The woman recovers her phone, and comes back to the pavement as a curious surging crowd cause a huge traffic jam all around the Hilton Hotel up to the Ambassadeur.

The drizzle has died down and the warmth ushers in an army of hawkers carrying their wares over their shoulders, wrapped with all sorts of materials ranging from gunny bags to sheets of plastic. They place their wares all over the pavement as they steal glances this way and that, looking out for kanjo pick up vehicle, the way a mouse looks out for a hungry cat.

And they don’t stay there for long… Suddenly they wrap their wares in lightening speed, and in a blink of an eye they are nowhere to be seen. At the end of City Hall Way, I see a county askari vehicle patrolling the streets. No wonder.

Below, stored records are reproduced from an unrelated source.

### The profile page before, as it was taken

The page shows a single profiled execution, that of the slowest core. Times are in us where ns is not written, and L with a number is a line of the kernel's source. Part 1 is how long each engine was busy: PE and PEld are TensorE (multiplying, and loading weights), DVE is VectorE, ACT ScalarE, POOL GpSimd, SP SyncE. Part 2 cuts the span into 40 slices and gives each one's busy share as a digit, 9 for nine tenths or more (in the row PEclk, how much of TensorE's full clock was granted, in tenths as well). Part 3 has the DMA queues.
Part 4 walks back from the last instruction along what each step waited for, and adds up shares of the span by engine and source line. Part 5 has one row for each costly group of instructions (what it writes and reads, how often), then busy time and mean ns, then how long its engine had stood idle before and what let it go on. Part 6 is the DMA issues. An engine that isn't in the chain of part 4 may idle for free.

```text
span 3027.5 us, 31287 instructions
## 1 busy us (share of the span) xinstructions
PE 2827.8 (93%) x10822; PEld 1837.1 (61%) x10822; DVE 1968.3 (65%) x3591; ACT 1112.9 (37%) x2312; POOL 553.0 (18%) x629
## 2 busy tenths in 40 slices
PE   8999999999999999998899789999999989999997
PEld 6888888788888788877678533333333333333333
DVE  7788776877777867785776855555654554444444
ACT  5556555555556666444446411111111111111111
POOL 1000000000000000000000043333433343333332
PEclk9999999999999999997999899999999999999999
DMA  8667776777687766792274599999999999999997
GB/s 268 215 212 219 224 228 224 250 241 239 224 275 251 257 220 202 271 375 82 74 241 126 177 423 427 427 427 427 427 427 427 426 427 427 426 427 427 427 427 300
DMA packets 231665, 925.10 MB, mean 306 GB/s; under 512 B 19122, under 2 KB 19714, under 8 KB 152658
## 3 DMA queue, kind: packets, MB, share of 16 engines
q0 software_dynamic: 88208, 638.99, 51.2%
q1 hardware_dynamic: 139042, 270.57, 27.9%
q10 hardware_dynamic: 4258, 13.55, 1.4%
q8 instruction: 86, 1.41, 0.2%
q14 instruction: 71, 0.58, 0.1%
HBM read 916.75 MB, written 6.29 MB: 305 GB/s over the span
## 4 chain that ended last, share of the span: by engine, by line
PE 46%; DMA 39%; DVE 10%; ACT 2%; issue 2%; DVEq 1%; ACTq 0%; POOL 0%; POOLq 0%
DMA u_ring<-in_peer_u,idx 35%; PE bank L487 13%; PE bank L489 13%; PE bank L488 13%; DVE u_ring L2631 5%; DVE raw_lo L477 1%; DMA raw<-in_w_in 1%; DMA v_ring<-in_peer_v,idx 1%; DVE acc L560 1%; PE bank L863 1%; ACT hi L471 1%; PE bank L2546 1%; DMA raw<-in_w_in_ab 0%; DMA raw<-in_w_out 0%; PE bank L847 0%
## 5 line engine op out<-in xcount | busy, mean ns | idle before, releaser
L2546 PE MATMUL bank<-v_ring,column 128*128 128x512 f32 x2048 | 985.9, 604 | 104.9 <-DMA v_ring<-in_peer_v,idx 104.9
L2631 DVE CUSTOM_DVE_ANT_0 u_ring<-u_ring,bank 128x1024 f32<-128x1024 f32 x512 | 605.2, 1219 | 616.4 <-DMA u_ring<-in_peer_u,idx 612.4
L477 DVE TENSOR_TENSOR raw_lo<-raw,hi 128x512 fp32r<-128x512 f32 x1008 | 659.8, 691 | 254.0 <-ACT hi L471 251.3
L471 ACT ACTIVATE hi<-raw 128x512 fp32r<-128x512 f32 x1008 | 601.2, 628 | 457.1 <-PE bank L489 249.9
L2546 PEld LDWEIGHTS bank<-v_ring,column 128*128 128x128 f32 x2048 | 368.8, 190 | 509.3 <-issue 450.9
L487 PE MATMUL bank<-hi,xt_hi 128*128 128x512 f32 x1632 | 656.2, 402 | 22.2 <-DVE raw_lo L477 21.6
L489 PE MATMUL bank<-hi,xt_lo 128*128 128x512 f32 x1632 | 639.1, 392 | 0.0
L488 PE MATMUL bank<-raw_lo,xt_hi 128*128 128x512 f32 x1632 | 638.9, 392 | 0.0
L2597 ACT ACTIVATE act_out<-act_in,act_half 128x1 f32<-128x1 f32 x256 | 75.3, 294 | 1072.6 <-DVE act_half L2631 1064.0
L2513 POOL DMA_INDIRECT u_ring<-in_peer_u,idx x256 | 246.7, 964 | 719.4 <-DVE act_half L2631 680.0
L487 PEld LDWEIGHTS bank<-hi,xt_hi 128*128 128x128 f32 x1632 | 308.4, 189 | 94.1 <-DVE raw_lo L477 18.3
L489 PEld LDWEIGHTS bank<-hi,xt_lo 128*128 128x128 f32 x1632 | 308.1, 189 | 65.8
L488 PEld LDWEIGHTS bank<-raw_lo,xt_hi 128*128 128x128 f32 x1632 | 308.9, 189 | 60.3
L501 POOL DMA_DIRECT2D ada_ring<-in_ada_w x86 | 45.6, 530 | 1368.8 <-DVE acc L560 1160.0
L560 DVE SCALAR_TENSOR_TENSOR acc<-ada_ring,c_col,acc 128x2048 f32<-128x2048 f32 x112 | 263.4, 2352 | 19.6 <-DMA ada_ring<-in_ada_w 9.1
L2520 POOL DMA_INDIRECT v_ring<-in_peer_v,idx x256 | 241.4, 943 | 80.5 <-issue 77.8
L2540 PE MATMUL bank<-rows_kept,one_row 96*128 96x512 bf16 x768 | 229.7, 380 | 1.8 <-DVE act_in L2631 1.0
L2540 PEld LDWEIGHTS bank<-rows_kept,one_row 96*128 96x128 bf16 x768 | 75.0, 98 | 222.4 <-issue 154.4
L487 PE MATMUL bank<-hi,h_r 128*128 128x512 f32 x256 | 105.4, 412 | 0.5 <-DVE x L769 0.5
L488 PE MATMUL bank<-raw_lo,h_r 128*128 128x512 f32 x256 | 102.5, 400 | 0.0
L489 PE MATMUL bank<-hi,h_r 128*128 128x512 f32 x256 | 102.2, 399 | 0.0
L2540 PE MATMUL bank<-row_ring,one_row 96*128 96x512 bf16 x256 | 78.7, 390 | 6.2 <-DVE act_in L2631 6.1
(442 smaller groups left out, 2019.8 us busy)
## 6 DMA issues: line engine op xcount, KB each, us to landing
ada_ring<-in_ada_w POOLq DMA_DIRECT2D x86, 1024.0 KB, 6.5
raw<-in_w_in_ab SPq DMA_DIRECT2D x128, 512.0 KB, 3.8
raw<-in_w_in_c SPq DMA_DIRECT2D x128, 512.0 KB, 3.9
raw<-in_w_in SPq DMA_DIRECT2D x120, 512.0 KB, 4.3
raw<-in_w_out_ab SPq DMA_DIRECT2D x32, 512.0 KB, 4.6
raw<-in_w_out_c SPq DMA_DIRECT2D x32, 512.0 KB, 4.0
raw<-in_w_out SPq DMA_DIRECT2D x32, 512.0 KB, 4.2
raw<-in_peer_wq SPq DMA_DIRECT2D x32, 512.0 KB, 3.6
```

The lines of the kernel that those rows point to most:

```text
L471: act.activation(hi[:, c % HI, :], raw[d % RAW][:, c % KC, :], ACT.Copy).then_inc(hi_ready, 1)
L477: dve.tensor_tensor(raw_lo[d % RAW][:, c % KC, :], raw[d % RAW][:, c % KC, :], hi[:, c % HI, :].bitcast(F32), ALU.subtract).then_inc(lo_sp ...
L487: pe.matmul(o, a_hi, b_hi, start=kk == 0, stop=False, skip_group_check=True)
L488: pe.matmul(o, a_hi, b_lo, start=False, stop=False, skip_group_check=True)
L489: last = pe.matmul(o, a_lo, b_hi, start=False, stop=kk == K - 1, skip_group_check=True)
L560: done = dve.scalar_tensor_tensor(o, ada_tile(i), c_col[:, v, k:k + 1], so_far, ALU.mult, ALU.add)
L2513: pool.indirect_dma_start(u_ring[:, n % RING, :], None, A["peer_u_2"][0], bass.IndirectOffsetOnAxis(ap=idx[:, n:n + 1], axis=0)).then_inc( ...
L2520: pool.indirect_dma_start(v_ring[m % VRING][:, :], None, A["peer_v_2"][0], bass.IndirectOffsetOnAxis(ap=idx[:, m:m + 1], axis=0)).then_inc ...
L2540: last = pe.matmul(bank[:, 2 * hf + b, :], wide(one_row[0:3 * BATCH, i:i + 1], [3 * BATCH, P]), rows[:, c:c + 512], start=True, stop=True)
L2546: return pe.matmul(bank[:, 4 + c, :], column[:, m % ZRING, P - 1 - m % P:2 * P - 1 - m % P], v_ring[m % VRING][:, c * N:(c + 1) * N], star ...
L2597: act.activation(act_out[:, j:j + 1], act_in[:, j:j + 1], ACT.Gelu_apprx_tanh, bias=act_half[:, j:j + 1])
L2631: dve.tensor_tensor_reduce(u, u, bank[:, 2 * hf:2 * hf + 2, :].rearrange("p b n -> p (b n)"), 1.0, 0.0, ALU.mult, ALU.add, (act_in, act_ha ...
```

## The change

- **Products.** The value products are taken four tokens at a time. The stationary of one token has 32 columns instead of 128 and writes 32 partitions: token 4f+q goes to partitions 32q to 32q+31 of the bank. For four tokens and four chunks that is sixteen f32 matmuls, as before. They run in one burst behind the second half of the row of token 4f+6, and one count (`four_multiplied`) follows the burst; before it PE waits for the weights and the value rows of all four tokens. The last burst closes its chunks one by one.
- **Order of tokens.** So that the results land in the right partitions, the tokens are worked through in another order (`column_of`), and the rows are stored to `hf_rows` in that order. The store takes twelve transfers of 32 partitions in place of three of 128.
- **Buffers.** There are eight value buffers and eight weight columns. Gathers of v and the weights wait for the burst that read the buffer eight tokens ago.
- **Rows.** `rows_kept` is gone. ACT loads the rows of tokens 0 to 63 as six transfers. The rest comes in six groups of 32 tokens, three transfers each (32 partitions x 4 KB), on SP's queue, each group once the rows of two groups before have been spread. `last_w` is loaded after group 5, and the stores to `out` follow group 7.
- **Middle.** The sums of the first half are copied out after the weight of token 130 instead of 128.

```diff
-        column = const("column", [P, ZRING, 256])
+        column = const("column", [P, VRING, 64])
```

The street urchins behind me finally wake up, and as they fold their beddings, they chat in sheng and they store their makeshift beddings under the seats we are on, and walk away while sniffing their glue. Where to, I don’t know.

My eyes come back to the stage and I look around, hoping the emissary will recognize me –that is if he is already here, since I don’t know how he looks like, but Mutuku said he would give him my photo.

The county askari vehicle passes by with mean looking askaris scanning the pavements, and you won’t believe it – The Governor’s vehicle, the one that had splashed dirty water on us also passes, following the askari vehicle as if it is a chase car. Bastards.

There is a light tap on my right shoulder

Already the fire brigade trucks are back. They move slowly with the traffic as they meander their way back to the Tom Mboya Street depot.  It’s like the fire wasn’t all that far, or was it? Its 11 am now according to city clock. I have been here waiting for six hours! I just can’t believe it. I decide I can wait no more. The stuff Mutuku wanted can be sold elsewhere, I say as I stand up, feel my pocket and start walking away, cursing why Mutuku has done this to me.

Before I go far, there is a light tap on my right shoulder. I look around, hoping that the agent had finally arrived. I get dismayed and angry when I see it’s the same beggar.

‘’Now what do you want?’’ I ask angrily. ‘’I think I had told you I don’t have a cent on me.’’

The old beggar smiles, and says, ‘’Are you Mr Boniface Nyenze?’’

How the hell does this beggar know my name?

‘’Yes, who are you?’’

‘’Don’t worry; he says looking around, then at me. Do you have Mr Mutuku’s envelope?’’

Then it hit me… the emissary was here all the time in form of the beggar.

‘’YYess… I do,’’ I stammer, and produce the envelope from my pocket.

He takes it and tears it open then scrutinizes it. Then smiles and removes another envelope in his jacket and hands it to me.

‘’Its 50k, just as you agreed.’’ he says with an expressionless face. I open the envelope and see a wad of crisp new notes of 1,000 shillings denomination. They look like 50 k. I quickly put it into the pocket where the other envelope had been, and quickly looks around. Nairobi continues with its activities unperturbed.

‘’So long my friend,’’ says the beggar, as he smiles and fades into the city crowd.

I stand there, still mesmerized. If I met him again, I think, I won’t give him a fifty bob note. It’s got to be two hundred shillings. I cross the road and walk back to River Road.